Although the court is not required to hold a hearing or hear oral argument on the motion to dismiss and could simply rule based on the pleadings and on the court’s own research of the issues, to rule on the motion at this time would appear to be an inappropriate use of judicial resources. First, the matter has not been thoroughly briefed. The motion to dismiss cited no cases or other legal authority. The plaintiffs response, accordingly, is very general and likewise does not cite to any authority. While obviously the court always has the ability to do its own research and analysis, complete briefing and a thorough analysis of the controlling case law serves to focus the issues and promote informed decision making. Second, ruling on the motion at this time would not significantly promote judicial economy in the sense of narrowing issues for trial. As noted above, all five counts in the plaintiffs complaint rely on precisely the same facts: only the theory of recovery differs. Since the motion to dismiss is directed at only three of the five counts, whether or not they are dismissed will have no material effect on the trial, except to possibly shorten and simplify the final arguments. Under Fed.R.Civ.P. 12(d), incorporated by F.R.Bankr.P. 7012, the court has the option of deferring until trial a ruling on whether a pleading sets forth a claim for relief.[3] Such action is appropriate in this case.

ORDER
For the foregoing reasons, it is

ORDERED:

1. Pursuant to Fed.R.Civ.P. 12(d), the hearing and determination of the defendants’ motion to dismiss filed February 5, 1996, is deferred until the trial of this action. Not later than 15 days prior to the scheduled trial date, the defendants shall file, and serve upon the plaintiff, a memorandum of points and authorities in support of the defense that Counts I, IV, and V fail to state claims upon which relief can be granted. The plaintiffs may file a memorandum in response no later than two business days prior to trial.

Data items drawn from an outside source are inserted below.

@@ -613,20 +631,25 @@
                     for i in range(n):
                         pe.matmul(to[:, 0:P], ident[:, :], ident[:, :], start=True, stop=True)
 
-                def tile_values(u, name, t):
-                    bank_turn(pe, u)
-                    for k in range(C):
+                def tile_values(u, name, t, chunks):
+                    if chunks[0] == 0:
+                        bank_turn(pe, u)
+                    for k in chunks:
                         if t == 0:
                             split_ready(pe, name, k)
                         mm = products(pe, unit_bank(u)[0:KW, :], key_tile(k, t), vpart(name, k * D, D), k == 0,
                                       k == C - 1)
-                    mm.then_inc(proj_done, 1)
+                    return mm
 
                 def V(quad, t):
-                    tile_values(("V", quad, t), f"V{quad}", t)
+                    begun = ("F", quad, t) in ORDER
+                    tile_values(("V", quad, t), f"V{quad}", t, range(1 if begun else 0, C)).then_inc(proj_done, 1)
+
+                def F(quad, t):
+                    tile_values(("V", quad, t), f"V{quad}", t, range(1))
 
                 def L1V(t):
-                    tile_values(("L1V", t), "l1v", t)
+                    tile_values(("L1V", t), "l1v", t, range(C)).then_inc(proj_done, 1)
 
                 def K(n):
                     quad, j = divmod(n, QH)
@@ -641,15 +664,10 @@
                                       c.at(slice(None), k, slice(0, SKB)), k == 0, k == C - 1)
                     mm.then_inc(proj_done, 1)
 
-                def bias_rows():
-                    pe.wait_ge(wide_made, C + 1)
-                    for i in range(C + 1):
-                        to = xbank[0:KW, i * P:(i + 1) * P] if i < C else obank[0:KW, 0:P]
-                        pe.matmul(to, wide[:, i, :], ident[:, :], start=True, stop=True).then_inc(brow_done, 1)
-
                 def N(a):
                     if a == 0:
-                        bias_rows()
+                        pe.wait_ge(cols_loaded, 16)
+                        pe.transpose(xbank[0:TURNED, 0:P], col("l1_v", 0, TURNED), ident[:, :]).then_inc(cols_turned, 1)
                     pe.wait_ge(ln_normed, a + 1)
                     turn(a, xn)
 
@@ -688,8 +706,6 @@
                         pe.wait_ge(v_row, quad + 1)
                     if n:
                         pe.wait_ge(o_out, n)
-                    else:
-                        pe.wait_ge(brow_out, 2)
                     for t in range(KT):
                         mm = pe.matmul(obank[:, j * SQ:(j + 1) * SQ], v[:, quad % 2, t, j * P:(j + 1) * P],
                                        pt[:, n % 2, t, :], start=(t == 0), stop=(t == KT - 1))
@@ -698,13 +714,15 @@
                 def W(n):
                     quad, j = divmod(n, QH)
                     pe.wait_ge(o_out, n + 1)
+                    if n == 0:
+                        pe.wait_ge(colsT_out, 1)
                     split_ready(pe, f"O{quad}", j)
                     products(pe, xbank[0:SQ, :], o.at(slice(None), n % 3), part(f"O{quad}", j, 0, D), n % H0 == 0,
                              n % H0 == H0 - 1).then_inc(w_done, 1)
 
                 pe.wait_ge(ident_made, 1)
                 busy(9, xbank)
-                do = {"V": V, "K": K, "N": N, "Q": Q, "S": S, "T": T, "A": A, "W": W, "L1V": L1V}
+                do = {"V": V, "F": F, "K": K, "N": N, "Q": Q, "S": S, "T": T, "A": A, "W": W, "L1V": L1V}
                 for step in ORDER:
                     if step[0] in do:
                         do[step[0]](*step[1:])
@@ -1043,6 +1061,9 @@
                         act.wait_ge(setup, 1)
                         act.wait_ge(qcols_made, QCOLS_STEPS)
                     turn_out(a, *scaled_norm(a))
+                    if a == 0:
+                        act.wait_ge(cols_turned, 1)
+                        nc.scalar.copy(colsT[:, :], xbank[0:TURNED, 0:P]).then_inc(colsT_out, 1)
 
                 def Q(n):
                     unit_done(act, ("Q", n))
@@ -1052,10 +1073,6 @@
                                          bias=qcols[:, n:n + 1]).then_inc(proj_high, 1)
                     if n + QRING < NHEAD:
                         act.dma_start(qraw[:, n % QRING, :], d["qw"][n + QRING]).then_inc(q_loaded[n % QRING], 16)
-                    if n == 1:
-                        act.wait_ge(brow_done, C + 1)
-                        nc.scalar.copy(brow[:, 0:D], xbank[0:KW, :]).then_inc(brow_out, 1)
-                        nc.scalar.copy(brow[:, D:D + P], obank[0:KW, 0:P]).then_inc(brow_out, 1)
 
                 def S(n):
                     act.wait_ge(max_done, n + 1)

2. The clerk shall mail a copy of this order to counsel for the plaintiff and counsel for the defendants.

[1] Federal Rule of Bankruptcy Procedure 7012(b) incorporates subsections (b) through (h) of Federal Rule of Civil Procedure 12. Fed.R.Civ.P. 12(b) in turn provides, “Every defense, in law or fact, to a claim for relief in any pleading . . . shall be asserted in the responsive pleading thereto if one is required, except that the following defenses may at the option of the pleader be made by motion: . . . (6) failure to state a claim upon which relief can be granted. . . .”
[2] As a practical matter, the only difference in terms of potential relief involves the statutory conspiracy count brought under Va. Code Ann. § 18.2-500, which allows the recovery of “three-fold the damages . . . sustained, and the costs of suit, including a reasonable fee to plaintiffs counsel.”
[3] “The defenses specifically enumerated (1) — (7) in subdivision (b) of this rule, whether made in a pleading or by motion, . . . shall be heard and determined before trial on application of any party, unless the court orders that the hearing and determination thereof be deferred until the trial.” (emphasis added).